Task brief ▸ Your job with the data below is to output exactly the lines from the one holding "1. The diff, in order." down to the one holding "by 2 a round.", both included, and no others.

Data in this exercise ▸
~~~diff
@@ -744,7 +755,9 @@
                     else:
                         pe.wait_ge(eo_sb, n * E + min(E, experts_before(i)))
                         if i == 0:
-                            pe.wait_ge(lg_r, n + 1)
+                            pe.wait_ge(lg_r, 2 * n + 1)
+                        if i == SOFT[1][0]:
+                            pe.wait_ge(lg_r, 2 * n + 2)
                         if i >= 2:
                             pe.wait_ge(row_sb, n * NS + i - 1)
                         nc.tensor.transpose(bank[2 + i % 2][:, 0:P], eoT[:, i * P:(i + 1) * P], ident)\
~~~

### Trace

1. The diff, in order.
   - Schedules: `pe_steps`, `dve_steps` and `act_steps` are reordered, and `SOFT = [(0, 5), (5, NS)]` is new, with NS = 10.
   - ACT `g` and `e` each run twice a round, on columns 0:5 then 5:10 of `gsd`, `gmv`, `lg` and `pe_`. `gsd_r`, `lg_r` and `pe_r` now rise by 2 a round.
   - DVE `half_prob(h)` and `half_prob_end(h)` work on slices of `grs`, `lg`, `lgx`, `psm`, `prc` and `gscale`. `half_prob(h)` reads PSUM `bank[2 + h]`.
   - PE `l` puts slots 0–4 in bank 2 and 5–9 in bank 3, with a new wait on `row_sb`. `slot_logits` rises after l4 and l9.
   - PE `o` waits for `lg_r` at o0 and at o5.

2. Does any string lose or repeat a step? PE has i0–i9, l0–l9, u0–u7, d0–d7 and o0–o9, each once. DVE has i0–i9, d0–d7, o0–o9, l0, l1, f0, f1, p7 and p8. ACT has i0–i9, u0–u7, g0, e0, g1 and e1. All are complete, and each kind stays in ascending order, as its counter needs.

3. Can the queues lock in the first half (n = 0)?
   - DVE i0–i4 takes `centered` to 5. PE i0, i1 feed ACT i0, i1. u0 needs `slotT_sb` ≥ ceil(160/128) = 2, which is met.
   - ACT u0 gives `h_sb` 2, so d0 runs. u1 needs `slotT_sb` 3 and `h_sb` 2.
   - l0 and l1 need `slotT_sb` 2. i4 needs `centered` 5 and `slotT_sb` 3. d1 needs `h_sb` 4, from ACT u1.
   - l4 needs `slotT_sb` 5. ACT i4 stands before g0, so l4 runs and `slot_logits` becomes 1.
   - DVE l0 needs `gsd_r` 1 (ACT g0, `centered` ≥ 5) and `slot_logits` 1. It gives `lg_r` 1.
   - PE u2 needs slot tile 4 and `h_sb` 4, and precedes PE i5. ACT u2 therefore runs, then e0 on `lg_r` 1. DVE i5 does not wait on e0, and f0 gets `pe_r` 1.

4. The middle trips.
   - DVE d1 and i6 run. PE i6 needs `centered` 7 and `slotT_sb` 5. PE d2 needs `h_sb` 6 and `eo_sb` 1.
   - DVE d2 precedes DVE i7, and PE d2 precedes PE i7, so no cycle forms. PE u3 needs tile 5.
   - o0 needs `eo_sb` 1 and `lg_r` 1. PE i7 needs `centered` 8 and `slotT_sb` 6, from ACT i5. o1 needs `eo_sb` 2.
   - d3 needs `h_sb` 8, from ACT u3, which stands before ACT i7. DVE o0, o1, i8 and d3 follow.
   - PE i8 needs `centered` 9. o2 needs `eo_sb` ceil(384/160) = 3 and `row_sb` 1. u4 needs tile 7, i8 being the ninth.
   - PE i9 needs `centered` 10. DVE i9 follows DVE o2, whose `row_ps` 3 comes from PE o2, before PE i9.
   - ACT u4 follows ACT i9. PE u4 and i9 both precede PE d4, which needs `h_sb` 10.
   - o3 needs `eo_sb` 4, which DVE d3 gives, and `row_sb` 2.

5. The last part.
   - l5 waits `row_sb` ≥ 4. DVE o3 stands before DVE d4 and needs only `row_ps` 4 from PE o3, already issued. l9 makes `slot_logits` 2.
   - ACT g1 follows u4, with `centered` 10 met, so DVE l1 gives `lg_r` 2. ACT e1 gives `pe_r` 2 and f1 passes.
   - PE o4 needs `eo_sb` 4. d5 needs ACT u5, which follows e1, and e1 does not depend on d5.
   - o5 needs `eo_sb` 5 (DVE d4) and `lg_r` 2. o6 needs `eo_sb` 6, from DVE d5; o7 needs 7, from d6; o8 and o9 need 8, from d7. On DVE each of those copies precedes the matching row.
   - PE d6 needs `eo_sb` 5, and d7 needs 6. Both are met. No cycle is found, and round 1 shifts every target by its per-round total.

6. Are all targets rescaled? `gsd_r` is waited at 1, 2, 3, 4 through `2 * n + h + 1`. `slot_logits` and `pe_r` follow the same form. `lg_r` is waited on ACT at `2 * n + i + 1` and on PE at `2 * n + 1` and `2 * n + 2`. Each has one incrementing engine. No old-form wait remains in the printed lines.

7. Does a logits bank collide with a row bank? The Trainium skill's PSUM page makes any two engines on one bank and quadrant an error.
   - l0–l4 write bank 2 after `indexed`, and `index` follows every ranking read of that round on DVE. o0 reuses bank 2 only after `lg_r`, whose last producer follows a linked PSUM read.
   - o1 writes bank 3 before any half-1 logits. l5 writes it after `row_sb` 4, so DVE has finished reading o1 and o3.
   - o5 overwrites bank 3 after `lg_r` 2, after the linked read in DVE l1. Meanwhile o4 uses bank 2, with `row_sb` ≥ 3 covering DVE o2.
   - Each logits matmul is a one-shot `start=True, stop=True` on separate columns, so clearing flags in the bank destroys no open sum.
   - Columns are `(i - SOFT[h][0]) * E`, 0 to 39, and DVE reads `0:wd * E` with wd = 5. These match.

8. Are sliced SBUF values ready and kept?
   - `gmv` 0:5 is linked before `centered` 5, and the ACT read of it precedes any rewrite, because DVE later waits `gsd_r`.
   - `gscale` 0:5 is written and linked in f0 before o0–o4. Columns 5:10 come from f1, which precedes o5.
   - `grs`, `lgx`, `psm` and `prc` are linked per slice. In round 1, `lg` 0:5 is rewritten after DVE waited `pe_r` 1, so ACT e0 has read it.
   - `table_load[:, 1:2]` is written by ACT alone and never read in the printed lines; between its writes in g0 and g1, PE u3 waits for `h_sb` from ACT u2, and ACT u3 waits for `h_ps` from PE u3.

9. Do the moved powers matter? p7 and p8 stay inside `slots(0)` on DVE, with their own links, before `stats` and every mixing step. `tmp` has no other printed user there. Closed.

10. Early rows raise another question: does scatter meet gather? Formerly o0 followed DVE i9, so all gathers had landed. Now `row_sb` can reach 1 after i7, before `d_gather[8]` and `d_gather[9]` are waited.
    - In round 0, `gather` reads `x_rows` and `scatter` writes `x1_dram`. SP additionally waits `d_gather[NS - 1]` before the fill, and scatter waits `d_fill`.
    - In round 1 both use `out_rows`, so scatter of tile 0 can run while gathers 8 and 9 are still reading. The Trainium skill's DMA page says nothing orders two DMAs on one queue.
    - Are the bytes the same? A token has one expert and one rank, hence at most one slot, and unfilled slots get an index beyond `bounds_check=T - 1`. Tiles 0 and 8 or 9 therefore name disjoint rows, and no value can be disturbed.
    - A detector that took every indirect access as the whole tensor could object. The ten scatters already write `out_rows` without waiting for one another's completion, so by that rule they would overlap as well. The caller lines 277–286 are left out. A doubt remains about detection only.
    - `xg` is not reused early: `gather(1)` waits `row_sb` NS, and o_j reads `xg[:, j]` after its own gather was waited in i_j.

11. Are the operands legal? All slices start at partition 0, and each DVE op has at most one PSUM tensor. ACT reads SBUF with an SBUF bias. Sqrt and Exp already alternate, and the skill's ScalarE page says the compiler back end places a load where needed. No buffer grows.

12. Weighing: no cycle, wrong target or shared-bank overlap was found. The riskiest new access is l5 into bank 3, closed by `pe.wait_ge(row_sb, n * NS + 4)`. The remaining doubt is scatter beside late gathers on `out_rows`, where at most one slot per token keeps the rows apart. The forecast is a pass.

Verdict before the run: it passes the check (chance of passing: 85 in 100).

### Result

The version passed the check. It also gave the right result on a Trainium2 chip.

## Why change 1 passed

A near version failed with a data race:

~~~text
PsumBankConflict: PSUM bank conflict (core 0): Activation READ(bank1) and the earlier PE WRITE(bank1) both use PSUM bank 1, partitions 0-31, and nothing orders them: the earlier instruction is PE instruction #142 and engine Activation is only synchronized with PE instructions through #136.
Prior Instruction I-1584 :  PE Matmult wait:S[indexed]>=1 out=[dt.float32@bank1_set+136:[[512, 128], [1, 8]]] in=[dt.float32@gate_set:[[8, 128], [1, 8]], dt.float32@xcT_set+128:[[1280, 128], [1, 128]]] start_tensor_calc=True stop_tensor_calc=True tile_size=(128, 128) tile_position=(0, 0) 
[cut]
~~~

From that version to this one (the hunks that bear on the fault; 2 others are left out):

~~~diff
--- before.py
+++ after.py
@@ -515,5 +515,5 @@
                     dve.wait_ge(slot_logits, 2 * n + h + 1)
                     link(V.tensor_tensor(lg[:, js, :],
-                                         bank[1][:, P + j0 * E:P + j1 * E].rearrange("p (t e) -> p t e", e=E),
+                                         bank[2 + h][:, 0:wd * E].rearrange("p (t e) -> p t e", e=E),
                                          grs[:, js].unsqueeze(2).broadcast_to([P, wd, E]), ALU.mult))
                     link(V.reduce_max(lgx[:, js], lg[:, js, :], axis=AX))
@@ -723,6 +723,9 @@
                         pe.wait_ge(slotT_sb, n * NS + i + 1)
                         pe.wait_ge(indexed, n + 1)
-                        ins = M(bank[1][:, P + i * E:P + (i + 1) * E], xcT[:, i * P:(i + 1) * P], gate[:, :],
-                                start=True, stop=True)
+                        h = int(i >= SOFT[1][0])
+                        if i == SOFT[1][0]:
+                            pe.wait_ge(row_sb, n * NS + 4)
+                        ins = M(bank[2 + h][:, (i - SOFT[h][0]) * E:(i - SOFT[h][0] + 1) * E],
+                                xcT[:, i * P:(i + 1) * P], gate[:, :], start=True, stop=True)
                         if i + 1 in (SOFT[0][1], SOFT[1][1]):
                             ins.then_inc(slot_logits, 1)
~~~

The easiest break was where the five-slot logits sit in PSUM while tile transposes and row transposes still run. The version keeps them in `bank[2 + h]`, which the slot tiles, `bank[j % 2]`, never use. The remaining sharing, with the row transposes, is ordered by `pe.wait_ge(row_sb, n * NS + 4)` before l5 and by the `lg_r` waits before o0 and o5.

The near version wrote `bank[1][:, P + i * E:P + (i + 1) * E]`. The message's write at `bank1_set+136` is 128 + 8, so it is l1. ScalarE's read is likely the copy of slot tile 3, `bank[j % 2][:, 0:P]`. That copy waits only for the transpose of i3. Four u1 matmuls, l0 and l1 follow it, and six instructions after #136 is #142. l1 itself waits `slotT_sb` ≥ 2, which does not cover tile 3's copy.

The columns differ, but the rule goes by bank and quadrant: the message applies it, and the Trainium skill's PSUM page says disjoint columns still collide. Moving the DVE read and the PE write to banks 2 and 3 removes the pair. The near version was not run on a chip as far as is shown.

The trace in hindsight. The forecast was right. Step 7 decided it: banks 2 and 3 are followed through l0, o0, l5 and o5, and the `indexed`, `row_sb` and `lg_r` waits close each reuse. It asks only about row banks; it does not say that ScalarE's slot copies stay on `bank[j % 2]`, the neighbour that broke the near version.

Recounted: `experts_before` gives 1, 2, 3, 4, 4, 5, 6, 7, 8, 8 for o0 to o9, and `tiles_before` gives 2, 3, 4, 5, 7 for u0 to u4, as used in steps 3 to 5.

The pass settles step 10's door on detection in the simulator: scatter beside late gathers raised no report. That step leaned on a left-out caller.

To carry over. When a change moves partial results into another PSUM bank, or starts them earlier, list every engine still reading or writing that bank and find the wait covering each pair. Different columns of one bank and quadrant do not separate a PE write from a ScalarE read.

Exercise result ▸
1. The diff, in order.
   - Schedules: `pe_steps`, `dve_steps` and `act_steps` are reordered, and `SOFT = [(0, 5), (5, NS)]` is new, with NS = 10.
   - ACT `g` and `e` each run twice a round, on columns 0:5 then 5:10 of `gsd`, `gmv`, `lg` and `pe_`. `gsd_r`, `lg_r` and `pe_r` now rise by 2 a round.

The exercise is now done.